# EXERCISE DESCRIPTION
Go through the data line by line and count the lines that hold "execution". Reply with the total only.

Stored data entries
:::::

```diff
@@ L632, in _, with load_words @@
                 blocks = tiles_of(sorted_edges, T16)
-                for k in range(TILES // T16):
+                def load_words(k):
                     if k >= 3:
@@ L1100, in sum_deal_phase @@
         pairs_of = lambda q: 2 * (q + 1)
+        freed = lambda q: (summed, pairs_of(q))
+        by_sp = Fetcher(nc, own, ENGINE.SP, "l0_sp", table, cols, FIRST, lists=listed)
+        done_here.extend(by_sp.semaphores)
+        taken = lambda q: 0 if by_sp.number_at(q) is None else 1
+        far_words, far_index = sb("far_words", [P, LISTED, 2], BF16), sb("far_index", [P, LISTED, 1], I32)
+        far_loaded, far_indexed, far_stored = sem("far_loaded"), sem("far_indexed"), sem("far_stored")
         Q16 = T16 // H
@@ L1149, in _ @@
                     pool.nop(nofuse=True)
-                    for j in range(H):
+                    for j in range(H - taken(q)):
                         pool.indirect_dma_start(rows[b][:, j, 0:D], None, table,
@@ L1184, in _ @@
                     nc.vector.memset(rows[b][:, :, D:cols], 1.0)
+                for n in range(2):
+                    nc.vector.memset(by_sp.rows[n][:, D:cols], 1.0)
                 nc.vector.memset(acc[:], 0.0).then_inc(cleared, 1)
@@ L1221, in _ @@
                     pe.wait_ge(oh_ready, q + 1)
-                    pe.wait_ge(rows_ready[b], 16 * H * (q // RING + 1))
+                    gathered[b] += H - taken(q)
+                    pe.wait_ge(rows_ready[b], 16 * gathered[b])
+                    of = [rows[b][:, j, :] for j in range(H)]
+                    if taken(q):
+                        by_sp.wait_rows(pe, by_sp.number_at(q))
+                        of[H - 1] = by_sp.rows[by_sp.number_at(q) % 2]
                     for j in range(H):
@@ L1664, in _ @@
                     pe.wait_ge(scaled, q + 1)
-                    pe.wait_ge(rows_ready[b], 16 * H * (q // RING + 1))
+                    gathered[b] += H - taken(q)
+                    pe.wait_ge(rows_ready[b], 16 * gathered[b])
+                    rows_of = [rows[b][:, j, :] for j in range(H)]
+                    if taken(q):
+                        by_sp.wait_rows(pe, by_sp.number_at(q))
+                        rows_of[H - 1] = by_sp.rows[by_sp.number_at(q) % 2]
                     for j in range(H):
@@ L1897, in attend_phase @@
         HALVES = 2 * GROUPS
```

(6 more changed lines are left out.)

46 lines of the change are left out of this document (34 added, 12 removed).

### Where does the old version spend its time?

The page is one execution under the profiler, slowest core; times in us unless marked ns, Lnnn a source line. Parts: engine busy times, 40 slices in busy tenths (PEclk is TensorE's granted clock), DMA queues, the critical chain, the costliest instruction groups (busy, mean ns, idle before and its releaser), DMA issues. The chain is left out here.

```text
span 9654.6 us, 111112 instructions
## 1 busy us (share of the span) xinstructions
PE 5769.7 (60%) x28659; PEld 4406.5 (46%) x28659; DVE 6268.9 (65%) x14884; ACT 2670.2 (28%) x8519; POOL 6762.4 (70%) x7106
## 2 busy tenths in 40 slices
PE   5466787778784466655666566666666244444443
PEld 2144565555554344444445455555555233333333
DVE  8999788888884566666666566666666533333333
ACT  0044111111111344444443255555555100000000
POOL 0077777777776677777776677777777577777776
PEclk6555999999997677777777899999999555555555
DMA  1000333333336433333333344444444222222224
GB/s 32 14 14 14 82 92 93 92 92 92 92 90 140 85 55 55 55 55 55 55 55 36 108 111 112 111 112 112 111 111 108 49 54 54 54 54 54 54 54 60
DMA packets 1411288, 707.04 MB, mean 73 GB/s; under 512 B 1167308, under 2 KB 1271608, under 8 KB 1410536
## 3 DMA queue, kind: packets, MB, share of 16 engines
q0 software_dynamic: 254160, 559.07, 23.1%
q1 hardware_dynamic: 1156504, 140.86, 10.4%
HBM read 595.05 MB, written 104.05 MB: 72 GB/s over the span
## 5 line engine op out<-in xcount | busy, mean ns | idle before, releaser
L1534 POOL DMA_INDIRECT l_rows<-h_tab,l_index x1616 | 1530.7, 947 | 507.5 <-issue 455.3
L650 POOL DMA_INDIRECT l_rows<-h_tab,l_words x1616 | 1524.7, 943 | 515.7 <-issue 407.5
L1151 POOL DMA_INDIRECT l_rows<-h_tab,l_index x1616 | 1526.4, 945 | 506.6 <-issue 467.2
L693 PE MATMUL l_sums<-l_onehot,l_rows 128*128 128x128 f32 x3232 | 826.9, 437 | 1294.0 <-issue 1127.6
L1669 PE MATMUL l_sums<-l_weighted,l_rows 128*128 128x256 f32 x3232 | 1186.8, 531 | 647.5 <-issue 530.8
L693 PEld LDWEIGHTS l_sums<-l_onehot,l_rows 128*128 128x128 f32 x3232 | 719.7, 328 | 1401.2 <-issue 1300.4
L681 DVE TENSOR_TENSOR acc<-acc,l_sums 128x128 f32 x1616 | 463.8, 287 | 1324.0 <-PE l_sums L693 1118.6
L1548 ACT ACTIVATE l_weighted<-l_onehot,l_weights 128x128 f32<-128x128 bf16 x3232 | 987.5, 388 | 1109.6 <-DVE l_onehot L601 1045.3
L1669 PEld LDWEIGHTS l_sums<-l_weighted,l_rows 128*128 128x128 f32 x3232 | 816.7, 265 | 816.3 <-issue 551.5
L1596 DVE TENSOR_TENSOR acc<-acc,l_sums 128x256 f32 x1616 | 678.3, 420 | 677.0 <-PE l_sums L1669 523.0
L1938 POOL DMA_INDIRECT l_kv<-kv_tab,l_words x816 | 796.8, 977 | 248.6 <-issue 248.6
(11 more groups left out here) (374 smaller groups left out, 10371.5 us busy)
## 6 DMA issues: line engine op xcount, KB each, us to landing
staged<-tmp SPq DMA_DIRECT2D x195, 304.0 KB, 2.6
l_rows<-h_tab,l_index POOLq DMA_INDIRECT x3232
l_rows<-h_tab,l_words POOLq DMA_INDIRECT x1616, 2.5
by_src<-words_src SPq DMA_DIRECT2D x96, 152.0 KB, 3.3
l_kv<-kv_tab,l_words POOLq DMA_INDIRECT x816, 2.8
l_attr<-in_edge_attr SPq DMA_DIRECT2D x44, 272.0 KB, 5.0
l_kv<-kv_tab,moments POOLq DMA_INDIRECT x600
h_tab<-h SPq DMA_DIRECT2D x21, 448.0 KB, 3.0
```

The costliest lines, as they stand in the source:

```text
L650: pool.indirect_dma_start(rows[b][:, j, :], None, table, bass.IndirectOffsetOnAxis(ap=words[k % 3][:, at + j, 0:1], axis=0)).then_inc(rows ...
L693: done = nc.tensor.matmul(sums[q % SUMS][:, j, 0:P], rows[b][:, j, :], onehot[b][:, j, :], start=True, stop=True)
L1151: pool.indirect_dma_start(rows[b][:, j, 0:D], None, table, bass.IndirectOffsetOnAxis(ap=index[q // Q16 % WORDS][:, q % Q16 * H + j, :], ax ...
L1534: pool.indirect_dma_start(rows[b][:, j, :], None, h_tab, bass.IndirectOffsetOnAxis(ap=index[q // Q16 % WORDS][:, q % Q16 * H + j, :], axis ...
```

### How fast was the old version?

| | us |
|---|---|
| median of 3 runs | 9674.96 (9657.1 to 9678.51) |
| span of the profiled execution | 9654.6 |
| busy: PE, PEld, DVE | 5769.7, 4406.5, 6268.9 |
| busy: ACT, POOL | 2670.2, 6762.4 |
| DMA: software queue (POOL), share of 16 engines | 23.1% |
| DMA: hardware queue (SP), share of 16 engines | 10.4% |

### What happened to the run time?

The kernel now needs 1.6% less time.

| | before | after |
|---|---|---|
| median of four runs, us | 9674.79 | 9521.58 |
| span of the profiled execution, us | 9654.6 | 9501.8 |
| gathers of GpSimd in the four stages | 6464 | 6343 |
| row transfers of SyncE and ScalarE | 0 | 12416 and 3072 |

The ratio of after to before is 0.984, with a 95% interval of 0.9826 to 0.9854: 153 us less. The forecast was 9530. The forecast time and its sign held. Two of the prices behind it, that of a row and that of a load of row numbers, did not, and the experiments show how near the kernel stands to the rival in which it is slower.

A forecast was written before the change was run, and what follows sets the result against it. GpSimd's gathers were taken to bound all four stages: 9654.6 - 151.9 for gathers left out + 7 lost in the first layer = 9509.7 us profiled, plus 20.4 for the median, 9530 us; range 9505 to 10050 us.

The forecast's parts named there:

:::::

# EXPECTED OUTPUT
3